While some of the algorithms are designed to modify the individual values within ranges (certain STL containers or arrays of values), they do not modify the containers themselves - i.e. there is no reallocation or size modification to the containers.

Algorithm Categories

To use these algorithms it is necessary to include the <algorithm> header file. For the numeric algorithms, it is necessary to include the <numeric> header file. As with containers and iterators, algorithms are categorised according to their behaviour and application:

  • Nonmodifying algorithms - Nonmodifying algorithms do not change the value of any element, nor do they modify the order in which the elements appear. They can be called for all of the standard STL container objects, as they make use of the simpler forward iterators.
  • Modifying algorithms - Modifying algorithms are designed to alter the value of elements within a container. This can either be done on the container directly or via a copy into another container range. Some algorithms classed as 'modifying' algorithms can change the order of elements (in particular copy_backward()), but most do not.
  • Removal algorithms - Removal algorithms are, by definition, modifying algorithms, but they are designed to remove elements in a container or when copying into another container.
  • Mutating algorithms - Once again, mutating algorithms are modifying algorithms, but they are designed specifically to modify the order of elements (e.g. a random shuffle or rotation).
  • Sorting algorithms - Sorting algorithms are modifying algorithms specifically designed for efficient sorting of elements in a container (or into a range container).
  • Sorted range algorithms - Sorted range algorithms are special sorting algorithms designed to function on a container which is already sorted according to a particular sorting criterion. This allows for greater efficiency.
  • Numeric algorithms - Numeric algorithms are designed to work on numerical data in some fashion. The principal algorithm in this category is accumulate(), which allows mathematical operators to be applied to all elements in a container.
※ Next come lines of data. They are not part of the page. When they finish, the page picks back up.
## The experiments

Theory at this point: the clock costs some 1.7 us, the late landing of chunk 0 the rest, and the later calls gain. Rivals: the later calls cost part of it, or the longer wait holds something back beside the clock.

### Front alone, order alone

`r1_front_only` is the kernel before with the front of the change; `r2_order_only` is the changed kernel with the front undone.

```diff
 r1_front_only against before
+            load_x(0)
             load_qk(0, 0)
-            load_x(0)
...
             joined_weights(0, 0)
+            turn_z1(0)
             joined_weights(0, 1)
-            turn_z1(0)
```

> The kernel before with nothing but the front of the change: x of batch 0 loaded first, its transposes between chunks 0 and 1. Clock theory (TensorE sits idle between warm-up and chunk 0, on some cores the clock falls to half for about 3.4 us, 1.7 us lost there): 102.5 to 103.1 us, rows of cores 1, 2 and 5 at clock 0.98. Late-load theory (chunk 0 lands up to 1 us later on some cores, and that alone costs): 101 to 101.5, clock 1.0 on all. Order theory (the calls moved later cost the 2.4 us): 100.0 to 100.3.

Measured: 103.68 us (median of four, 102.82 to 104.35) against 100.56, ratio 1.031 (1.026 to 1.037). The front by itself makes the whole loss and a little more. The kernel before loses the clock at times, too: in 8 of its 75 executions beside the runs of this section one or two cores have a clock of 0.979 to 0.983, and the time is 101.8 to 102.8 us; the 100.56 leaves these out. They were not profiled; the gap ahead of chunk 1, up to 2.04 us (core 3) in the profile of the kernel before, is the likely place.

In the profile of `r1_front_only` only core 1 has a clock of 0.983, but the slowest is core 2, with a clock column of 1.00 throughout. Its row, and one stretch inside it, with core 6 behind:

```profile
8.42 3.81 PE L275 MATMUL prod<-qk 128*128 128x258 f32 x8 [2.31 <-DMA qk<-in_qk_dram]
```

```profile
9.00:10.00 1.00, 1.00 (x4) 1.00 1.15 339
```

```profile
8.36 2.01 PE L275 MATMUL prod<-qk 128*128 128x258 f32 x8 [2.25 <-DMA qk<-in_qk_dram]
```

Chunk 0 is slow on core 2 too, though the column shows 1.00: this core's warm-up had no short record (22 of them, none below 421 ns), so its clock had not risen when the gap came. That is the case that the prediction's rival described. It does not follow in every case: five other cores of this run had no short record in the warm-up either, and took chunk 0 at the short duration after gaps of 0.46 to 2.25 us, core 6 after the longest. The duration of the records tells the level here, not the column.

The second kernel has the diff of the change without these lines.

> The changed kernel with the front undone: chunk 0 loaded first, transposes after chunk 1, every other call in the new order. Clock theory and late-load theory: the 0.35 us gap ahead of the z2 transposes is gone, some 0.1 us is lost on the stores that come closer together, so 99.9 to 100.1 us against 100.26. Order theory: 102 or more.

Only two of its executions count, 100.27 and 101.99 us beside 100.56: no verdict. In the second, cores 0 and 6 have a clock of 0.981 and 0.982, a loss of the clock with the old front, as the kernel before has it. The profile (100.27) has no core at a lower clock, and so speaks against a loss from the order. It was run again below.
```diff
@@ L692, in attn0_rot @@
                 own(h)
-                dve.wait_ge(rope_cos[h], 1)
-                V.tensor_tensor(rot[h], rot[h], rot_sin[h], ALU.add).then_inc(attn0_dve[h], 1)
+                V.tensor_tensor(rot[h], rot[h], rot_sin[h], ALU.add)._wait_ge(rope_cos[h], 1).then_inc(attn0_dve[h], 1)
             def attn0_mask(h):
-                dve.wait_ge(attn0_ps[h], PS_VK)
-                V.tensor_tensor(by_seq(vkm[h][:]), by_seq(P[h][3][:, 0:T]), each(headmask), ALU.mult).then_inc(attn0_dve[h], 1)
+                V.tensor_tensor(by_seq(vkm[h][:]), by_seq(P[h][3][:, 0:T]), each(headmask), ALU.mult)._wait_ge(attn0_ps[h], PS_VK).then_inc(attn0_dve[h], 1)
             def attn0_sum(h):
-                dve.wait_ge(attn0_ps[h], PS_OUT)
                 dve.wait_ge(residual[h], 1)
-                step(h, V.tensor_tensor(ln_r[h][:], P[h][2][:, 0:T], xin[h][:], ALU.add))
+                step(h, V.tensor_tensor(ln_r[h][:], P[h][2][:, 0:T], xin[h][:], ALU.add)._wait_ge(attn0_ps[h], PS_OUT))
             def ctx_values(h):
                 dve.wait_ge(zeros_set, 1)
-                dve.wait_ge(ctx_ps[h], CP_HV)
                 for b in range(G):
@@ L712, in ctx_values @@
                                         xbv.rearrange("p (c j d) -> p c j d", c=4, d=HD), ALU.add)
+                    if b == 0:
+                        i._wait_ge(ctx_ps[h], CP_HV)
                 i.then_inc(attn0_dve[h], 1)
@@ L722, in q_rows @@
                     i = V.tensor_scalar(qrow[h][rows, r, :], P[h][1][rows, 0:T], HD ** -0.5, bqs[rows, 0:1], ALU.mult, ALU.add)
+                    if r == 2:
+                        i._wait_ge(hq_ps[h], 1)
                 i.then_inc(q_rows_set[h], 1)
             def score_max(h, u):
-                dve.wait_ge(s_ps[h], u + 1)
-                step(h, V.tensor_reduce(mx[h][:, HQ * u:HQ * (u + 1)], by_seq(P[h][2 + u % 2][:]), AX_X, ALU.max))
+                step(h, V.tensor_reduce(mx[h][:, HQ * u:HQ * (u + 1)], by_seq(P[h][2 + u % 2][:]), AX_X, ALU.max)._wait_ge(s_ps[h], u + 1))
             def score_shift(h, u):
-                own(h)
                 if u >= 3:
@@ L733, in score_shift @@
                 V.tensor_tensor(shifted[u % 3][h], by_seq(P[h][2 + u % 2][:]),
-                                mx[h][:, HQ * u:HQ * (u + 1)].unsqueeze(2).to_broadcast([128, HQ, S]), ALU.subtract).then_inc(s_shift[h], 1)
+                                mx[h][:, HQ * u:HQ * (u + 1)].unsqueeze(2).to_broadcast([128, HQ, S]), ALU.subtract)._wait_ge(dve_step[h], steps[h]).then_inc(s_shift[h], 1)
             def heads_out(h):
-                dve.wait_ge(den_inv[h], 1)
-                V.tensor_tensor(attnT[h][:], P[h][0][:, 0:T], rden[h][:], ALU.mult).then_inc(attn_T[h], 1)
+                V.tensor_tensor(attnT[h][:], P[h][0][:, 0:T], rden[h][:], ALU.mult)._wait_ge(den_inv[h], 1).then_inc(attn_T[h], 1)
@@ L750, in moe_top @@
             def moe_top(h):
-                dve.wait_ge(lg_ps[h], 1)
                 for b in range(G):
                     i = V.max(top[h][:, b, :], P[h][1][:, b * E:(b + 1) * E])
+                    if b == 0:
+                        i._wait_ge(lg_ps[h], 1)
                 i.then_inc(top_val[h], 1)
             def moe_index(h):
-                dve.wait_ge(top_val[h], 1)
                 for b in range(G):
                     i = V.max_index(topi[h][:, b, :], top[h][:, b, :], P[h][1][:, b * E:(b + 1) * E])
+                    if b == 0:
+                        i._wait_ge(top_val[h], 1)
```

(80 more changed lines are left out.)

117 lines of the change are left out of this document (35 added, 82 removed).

We'll now take a look at these categories in depth. If you would like to find out more about each subsequent algorithm, you can click on the name of any algorithm below.

Nonmodifying Algorithms

  • for_each() - This is possibly the most important algorithm in this section, as it allows any unary function (i.e. a function of one argument) to be applied to each element in a range/container. Note that this function can actually also be modifying (hence why it is included below). It is often better to use a more specific algorithm, if one exists, than to use this, as specialist implementations will be more efficient.
  • count() - This returns the number of elements in a range or container.
  • count_if() - This counts how many elements in a range or container much a particular criterion.
  • min_element() - Returns the element that has the smallest value, making use of the < relation to perform comparison. It can accept a custom binary function to perform the comparison instead.
  • max_element() - Returns the element that has the largest value, making use of the > relation to perform comparison. It can accept a custom binary function to perform the comparison instead.
  • find() - Finds the first element in a range or container that equals a passed value.
  • find_if() - Finds the first element in a range or container that matches a particular criterion, rather than a passed value.
  • search_n() - This is like find AND find_if except that it looks for the first $N$ occurances of such a value OR the first $N$ occurances where a relational predicate is met.
  • search() - This searches for the first occurance of a subrange within a range/container and can do so either by first/last value of the subrange or via a predicate matching all the values of the desired first/last subrange.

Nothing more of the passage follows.